I have no doubt that Obama, whatever his intentions, will put on a good rhetorical show at the health-care summit. But his failure to translate inspiration into action, on his own if necessary, has made me wonder if Hillary Clinton wasn’t right after all when she said his lofty rhetoric was all “just words.” I mean, seriously: Does anyone doubt that President Hillary, lording over a Democratic Congress (an institution she never revered the way Obama does), would have signed health care into law last summer — whether she had a 60-vote supermajority or her VP casting the tie-breaking vote?

Jon Cummings

  • Chuck

    I just finished watching The West Wing again (yes, the entire series; yes, I shouldn't admit it) and it really is remarkable how closely it parallels the current administration. In fact, if you took the last two seasons (that focused on the election of the first Latino president) and put them at the beginning, it's downright spooky.

  • http://popshifter.com/ Less Lee Moore

    Spot on. Thanks for writing this.

    I watched that bit of “The American President” the other day and thought the same damn thing.

  • http://www.popdose.com DwDunphy

    There is only one problem: the anti-government sentiment that's being whipped up around the country is making heroes of Republican touchstones. Cafe Press has a huge hit shirt design on their hands, the George W. Bush “Miss Me Yet?” billboard design.
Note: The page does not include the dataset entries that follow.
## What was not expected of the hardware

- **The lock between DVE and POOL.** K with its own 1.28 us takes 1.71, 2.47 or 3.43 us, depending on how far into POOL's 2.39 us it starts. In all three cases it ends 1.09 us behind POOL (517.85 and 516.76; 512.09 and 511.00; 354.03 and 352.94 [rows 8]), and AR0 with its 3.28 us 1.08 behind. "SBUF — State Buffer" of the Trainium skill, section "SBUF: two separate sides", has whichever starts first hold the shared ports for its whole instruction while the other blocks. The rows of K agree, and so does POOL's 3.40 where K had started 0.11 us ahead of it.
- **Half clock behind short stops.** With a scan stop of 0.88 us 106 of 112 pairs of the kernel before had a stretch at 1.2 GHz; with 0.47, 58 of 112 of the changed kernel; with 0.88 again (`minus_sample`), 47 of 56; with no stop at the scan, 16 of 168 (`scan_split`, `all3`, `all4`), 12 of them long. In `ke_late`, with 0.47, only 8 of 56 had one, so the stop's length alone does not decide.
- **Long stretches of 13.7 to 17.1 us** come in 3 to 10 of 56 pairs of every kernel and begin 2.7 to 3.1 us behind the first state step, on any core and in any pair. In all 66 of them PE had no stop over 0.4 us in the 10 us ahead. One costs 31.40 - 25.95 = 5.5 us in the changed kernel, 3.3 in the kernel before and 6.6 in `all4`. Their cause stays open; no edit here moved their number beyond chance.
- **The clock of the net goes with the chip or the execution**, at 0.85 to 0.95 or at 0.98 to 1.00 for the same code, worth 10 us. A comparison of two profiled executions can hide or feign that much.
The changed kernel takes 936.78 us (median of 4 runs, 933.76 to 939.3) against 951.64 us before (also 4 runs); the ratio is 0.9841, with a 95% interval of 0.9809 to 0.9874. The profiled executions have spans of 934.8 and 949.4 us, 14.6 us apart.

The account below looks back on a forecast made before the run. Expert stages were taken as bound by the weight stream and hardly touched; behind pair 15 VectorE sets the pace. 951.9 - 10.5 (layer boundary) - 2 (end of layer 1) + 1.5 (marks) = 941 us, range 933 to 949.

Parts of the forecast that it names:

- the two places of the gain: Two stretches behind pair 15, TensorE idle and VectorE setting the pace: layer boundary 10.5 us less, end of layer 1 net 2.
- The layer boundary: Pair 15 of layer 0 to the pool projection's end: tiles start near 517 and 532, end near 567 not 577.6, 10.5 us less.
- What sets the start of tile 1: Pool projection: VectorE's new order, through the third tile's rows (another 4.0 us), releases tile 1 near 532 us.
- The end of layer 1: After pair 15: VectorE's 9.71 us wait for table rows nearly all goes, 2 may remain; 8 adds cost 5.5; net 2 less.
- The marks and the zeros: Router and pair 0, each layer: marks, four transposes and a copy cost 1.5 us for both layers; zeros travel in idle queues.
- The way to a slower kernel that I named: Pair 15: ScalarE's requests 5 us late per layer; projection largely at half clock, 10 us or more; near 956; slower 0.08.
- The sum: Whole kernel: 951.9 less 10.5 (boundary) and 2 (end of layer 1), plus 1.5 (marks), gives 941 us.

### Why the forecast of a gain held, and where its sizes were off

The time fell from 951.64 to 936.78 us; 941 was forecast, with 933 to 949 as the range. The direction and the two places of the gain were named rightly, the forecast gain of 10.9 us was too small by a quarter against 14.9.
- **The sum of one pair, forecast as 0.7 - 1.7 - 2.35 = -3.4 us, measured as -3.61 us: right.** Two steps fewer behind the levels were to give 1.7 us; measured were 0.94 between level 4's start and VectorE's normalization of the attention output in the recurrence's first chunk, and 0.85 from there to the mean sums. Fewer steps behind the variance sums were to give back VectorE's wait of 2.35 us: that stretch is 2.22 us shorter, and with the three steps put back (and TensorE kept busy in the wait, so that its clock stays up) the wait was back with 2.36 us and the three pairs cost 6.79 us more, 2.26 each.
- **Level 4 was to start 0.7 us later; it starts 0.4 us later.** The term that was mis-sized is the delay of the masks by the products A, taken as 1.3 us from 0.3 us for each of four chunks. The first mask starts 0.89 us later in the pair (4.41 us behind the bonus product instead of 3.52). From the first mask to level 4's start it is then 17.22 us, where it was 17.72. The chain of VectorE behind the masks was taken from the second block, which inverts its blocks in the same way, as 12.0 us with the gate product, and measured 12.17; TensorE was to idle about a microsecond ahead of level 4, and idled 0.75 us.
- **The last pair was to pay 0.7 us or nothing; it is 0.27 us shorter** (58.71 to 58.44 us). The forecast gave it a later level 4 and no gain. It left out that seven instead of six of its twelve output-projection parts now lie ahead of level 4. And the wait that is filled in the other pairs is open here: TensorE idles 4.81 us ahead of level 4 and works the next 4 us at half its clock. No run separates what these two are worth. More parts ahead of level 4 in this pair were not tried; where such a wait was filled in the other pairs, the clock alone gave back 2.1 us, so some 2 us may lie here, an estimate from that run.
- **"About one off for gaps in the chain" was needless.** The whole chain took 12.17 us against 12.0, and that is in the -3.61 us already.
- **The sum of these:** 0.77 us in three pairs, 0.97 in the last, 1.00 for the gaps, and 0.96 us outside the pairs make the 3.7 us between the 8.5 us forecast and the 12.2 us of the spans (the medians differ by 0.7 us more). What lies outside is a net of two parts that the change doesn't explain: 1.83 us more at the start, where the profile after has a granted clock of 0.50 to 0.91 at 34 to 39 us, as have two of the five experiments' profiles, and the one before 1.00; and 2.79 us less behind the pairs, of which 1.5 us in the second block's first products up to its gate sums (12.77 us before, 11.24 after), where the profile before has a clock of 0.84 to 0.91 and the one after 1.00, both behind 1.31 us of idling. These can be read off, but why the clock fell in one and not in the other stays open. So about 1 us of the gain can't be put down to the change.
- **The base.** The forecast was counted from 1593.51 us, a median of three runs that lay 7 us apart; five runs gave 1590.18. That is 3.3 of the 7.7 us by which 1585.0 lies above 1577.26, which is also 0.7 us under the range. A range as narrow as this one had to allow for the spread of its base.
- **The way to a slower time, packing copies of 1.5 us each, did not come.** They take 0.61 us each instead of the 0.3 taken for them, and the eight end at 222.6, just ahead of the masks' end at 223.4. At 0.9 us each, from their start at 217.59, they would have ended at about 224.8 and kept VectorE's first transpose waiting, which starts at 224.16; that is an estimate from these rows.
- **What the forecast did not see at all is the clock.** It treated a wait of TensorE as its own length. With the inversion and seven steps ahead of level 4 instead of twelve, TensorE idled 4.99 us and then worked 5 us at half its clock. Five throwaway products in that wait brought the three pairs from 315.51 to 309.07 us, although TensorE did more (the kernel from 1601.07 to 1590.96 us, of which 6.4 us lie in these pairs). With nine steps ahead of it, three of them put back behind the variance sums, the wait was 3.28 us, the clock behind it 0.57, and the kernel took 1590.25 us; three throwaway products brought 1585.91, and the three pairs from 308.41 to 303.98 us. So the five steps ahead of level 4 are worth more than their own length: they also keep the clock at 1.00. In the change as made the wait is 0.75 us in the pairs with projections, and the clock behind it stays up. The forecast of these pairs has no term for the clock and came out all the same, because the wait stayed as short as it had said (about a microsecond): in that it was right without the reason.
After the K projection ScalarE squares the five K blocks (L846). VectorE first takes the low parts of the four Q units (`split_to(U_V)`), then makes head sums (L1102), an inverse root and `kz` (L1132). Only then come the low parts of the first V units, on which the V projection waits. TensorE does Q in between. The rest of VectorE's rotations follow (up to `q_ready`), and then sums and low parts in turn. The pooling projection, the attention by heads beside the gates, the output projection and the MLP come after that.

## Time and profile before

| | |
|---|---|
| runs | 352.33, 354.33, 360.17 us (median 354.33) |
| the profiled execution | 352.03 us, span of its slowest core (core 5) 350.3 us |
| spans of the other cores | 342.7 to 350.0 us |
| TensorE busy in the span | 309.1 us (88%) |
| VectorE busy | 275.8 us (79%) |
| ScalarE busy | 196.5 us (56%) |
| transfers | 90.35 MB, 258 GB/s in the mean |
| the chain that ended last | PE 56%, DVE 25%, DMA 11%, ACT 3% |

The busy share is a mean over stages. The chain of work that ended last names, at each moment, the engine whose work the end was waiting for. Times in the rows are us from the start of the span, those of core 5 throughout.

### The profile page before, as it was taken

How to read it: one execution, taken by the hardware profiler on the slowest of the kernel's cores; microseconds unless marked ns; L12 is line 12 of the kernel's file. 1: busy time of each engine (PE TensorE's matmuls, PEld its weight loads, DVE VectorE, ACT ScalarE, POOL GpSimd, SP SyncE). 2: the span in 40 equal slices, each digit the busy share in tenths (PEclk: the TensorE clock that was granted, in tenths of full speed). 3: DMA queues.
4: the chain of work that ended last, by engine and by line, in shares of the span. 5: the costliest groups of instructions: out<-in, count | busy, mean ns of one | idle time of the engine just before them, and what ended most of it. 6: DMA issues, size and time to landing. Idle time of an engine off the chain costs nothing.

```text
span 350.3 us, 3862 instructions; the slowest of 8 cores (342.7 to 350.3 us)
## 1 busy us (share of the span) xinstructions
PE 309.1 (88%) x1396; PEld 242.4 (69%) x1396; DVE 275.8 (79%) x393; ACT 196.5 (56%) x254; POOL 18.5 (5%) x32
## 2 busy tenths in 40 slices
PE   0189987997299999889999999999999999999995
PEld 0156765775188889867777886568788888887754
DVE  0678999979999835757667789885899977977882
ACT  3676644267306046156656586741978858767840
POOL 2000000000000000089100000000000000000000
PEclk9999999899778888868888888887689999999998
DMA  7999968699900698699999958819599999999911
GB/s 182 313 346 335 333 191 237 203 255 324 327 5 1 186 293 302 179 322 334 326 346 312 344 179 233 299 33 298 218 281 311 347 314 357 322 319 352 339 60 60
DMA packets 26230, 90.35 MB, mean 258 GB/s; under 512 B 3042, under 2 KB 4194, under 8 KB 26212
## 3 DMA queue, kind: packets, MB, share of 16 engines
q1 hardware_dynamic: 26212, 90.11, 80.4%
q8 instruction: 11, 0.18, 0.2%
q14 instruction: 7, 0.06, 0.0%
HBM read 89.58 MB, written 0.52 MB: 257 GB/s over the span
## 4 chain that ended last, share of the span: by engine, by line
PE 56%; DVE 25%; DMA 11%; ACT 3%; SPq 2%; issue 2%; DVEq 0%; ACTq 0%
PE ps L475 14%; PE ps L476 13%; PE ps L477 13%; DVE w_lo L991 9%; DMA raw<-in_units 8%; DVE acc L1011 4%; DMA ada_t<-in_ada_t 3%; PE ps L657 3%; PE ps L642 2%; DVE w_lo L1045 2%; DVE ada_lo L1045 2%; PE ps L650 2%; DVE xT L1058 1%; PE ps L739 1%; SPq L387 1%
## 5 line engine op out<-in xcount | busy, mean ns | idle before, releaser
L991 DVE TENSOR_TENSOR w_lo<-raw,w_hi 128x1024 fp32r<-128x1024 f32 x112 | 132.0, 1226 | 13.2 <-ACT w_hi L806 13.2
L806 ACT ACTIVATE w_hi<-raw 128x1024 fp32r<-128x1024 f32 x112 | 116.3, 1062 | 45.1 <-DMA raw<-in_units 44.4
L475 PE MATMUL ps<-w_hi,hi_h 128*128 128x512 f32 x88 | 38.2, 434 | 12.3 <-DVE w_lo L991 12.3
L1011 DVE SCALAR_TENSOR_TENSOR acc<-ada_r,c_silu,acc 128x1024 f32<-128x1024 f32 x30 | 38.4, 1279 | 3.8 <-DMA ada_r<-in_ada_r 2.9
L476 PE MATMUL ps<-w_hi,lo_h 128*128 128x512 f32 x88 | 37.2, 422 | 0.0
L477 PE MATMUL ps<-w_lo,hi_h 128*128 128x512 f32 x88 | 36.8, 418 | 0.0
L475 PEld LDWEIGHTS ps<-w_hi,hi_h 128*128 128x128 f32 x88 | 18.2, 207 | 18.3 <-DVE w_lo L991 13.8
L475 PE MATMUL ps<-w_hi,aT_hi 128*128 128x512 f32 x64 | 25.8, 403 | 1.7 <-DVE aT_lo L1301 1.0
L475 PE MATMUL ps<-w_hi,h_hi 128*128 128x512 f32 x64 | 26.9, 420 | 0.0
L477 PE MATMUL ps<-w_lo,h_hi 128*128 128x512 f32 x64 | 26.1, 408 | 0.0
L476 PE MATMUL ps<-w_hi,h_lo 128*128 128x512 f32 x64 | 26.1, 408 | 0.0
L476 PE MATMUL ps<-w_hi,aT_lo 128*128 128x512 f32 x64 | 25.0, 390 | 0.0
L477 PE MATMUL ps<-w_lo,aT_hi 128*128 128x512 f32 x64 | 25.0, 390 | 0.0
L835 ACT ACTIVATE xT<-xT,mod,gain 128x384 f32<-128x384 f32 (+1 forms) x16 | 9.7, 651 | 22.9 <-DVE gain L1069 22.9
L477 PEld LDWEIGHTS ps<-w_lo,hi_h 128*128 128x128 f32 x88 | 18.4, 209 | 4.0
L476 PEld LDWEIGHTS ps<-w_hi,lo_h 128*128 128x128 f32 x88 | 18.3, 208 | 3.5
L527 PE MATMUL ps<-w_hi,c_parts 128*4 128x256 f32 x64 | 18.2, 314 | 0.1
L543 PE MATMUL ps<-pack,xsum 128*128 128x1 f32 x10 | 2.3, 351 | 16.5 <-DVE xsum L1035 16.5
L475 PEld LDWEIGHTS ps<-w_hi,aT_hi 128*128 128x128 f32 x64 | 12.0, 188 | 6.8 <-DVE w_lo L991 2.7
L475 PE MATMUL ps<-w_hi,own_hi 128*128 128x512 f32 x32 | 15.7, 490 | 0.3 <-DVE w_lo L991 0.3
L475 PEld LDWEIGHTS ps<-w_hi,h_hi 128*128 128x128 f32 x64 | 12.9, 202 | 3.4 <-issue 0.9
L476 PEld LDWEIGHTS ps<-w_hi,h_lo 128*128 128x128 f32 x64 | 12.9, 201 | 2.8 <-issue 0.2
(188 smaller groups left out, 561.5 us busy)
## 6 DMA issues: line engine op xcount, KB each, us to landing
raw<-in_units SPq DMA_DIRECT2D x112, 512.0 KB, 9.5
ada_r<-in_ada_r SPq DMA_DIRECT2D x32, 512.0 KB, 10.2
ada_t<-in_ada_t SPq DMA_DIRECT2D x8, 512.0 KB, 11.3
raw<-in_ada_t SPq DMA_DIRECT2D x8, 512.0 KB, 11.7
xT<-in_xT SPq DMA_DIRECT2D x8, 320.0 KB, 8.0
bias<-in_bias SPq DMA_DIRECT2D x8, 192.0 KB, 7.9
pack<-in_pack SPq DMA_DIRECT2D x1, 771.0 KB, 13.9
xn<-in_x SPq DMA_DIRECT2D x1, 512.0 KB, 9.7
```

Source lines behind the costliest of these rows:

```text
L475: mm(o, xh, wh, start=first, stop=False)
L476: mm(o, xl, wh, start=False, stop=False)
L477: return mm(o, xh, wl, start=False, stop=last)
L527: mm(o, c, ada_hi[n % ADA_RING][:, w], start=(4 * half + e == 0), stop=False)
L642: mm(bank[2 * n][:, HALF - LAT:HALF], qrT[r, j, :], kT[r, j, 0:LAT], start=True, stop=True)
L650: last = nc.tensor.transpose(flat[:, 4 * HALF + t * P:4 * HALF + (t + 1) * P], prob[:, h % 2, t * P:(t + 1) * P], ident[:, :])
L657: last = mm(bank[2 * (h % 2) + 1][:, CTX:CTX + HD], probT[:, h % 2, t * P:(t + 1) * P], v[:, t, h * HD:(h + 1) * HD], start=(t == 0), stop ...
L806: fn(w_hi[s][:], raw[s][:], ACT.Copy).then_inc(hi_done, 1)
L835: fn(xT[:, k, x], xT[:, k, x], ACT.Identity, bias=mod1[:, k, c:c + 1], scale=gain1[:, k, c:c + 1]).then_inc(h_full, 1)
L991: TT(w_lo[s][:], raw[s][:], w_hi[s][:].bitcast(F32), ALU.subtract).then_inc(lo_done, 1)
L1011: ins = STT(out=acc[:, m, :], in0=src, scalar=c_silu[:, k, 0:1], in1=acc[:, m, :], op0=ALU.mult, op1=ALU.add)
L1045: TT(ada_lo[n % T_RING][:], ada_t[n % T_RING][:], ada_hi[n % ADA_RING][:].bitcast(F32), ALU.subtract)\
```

It's shocking, but the sudden bout of national amnesia is even worse.

    My point is that I don't know if anyone, the No-publican figureheads or the in-fighting Democrats, will be able to survive the feeding frenzy starting up inside the country, and it may get to a state where it won't matter if you're doing the job, or trying to do the job. If you're incumbent, you're done.

    It kinda sickens me to echo Dick Cheney's sentiments, but unless something big goes down soon, President Obama will be one-and-done.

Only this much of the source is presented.